Hajj : Le Ministère des Habous détaille une baisse des coûts et renforce l’encadrement
Le pèlerinage aux Lieux Saints s’annonce cette année sous de meilleurs auspices pour les candidats marocains. Devant la Chambre des Conseillers, le ministre des Habous et des Affaires Islamiques, Ahmed Toufiq, a annoncé une diminution sensible du coût du Hajj pour la saison 1446 de l’Hégire, marquant une inflexion par rapport à l’exercice précédent.
La facture indicative du pèlerinage organisé dans le cadre officiel a été arrêtée à environ 65.000 dirhams, en attendant la fixation définitive des montants. Pour la saison en cours, le coût global s’est établi à 63.770,50 dirhams, soit une baisse de 3.095 dirhams par rapport à la saison 1445 H, durant laquelle il dépassait 66.800 dirhams. Une évolution que le ministère attribue à une meilleure anticipation budgétaire et à plusieurs ajustements techniques et financiers.

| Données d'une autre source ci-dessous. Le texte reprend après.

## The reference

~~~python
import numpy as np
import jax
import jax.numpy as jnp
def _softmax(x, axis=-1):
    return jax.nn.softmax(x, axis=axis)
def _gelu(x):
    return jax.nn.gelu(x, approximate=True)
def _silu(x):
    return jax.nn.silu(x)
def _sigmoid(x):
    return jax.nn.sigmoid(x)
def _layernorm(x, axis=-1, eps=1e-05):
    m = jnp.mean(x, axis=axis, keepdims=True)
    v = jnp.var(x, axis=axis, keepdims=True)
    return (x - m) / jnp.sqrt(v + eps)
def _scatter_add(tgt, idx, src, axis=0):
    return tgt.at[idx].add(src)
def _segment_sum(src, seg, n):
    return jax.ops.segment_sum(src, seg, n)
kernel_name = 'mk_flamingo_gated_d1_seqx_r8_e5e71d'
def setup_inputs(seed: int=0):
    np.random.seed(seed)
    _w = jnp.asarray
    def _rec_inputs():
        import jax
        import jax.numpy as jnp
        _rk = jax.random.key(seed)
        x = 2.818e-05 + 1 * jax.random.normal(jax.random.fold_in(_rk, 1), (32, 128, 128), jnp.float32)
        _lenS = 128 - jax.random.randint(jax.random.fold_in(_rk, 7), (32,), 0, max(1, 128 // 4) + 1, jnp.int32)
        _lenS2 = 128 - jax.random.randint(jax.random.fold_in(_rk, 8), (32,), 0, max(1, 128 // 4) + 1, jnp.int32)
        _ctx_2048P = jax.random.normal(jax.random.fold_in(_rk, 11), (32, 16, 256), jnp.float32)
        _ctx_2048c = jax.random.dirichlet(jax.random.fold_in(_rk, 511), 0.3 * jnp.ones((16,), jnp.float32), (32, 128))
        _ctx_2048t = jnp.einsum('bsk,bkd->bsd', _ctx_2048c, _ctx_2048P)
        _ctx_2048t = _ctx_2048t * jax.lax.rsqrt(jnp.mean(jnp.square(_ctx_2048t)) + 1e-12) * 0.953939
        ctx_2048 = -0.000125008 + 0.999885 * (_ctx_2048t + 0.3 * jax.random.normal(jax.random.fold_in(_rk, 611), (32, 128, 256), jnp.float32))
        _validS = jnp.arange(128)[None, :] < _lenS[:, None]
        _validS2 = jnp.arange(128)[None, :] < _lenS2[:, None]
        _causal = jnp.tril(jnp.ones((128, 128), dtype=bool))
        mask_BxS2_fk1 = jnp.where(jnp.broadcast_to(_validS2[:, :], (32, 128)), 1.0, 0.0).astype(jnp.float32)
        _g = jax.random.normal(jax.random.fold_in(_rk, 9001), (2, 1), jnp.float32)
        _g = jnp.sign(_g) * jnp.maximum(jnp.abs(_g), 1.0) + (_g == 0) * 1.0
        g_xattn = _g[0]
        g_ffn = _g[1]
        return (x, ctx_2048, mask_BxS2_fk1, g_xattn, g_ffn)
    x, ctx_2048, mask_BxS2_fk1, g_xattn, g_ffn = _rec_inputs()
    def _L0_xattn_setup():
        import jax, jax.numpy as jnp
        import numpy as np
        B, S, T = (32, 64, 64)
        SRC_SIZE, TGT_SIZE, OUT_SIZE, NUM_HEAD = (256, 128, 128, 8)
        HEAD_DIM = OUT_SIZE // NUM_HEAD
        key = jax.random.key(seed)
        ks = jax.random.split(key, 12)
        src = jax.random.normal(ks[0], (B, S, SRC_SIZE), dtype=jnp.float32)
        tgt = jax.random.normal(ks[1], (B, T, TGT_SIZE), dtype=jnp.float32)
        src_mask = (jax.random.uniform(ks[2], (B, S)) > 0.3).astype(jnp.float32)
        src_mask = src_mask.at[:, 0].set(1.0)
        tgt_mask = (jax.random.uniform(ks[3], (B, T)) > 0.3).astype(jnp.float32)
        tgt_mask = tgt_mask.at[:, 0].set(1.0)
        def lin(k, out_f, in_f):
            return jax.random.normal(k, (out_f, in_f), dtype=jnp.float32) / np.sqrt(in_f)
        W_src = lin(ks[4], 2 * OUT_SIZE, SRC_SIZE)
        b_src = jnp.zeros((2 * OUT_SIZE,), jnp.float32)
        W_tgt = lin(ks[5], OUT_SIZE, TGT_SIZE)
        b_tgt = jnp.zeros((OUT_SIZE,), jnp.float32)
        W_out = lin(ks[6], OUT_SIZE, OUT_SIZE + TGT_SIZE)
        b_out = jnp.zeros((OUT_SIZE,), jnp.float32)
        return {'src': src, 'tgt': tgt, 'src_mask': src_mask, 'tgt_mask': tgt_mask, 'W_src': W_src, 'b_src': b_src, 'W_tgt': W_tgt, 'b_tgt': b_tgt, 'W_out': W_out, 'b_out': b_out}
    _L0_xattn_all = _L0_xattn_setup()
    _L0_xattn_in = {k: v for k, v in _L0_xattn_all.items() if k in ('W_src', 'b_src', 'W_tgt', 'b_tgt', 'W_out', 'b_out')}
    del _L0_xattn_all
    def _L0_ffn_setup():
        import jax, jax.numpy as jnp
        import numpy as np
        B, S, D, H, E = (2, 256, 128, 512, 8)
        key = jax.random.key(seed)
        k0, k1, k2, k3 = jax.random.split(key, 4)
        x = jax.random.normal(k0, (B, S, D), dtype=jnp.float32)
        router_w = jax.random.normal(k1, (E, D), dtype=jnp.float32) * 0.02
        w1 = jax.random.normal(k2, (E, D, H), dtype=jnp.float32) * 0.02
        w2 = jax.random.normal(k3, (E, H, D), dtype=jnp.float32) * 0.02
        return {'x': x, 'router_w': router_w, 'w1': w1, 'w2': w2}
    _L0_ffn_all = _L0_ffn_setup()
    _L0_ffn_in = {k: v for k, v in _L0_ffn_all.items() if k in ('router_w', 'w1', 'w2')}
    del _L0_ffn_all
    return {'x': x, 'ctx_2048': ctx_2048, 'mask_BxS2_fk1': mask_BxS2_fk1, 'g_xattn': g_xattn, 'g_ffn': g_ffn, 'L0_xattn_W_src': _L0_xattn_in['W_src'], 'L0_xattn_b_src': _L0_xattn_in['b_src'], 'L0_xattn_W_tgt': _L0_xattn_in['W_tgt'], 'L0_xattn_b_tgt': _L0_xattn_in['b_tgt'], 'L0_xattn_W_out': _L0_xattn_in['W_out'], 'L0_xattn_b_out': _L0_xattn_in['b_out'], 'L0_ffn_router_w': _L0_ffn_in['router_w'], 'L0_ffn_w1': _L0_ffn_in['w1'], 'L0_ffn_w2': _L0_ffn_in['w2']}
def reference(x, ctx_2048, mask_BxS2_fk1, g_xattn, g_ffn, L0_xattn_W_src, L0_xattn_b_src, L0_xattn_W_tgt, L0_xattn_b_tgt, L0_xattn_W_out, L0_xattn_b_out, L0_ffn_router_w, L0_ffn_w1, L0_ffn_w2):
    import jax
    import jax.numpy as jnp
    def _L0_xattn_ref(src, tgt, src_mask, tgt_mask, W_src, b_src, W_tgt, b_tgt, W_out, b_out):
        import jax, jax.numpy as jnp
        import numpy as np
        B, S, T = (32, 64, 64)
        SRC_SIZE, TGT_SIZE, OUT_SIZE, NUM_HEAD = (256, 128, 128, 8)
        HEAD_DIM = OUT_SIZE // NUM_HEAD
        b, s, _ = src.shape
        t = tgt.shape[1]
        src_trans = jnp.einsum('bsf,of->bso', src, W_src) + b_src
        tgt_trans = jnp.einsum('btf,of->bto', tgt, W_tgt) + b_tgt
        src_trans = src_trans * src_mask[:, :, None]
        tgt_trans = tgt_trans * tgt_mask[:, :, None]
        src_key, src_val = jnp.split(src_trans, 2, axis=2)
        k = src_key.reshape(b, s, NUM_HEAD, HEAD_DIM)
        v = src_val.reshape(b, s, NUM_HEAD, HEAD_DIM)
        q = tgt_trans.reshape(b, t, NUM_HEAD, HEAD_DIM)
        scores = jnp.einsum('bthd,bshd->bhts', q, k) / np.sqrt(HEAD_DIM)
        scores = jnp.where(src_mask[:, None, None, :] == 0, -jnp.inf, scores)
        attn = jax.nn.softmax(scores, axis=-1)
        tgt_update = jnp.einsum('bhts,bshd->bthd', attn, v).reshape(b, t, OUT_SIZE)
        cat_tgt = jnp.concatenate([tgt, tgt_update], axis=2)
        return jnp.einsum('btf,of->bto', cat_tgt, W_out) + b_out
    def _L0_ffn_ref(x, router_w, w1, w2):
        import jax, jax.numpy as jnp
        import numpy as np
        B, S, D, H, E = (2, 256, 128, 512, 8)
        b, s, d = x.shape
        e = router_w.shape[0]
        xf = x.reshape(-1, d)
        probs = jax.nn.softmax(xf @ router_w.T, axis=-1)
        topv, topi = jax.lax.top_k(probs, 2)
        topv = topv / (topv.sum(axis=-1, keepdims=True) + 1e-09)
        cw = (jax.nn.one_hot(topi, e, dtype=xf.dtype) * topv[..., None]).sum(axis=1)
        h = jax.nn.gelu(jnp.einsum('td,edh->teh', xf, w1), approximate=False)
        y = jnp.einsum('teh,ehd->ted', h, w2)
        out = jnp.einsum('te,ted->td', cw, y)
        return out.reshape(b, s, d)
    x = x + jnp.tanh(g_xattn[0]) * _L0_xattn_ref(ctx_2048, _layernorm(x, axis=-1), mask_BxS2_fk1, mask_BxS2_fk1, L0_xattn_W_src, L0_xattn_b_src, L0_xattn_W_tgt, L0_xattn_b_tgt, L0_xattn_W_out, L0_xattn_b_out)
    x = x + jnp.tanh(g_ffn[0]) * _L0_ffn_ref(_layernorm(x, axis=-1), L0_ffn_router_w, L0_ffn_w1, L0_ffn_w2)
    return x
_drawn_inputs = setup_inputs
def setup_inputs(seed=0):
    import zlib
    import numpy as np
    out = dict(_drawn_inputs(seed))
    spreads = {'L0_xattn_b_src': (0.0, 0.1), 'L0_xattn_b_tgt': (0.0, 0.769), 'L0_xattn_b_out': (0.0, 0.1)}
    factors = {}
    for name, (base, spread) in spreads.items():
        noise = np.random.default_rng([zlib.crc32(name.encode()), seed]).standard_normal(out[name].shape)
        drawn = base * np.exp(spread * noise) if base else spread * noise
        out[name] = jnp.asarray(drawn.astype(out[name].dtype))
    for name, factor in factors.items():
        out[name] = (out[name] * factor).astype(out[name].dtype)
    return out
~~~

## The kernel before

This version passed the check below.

Le ministre a rappelé que la gouvernance du Hajj est assurée par la Commission Royale Du Hajj, appuyée par une commission multisectorielle chargée du suivi des opérations aussi bien au Maroc que dans les Lieux Saints. Ce dispositif coordonne l’ensemble du parcours des pèlerins, depuis la préparation administrative et logistique jusqu’à l’accomplissement des rites à La Mecque et à Médine.
Dans le détail, le coût du pèlerinage repose sur un ensemble de postes incontournables. Il intègre notamment les billets d’avion, l’hébergement, la restauration, les transports entre les villes et les sites rituels, la prise en charge des bagages, ainsi que les services d’encadrement. À cela s’ajoutent les assurances, les frais de visa, les prestations des opérateurs agréés et la taxe sur la valeur ajoutée appliquée par les autorités d’Arabie Saoudite.
Parmi les leviers ayant permis de contenir les dépenses, Ahmed Toufiq a souligné le rôle déterminant du taux de change. Une coordination en amont avec Bank Al-Maghrib a abouti à l’adoption d’un taux préférentiel de 1 riyal saoudien pour 2,618 dirhams, inférieur à celui appliqué la saison précédente. Un ajustement qui a contribué directement à alléger plusieurs postes réglés en devise.
Au-delà des chiffres, le ministre a insisté sur la portée spirituelle du Hajj, rappelant que cette obligation repose sur le principe de l’aptitude. Chaque année, entre 320.000 et 340.000 demandes sont déposées, alors que le quota attribué au Maroc demeure largement inférieur. Une réalité qui impose, selon lui, rigueur, transparence et équité dans la gestion des inscriptions.
Ahmed Toufiq a également souligné que l’opération est strictement encadrée et soumise à des mécanismes de contrôle, ajoutant que les marges, lorsqu’elles existent, restent limitées et clairement identifiées. Il a enfin appelé à aborder le pèlerinage avec conscience et sérénité, rappelant que l’intention sincère garde toute sa valeur pour ceux qui ne peuvent partir, tandis que ceux qui accomplissent le Hajj sont invités à en respecter le sens, les règles et la portée spirituelle.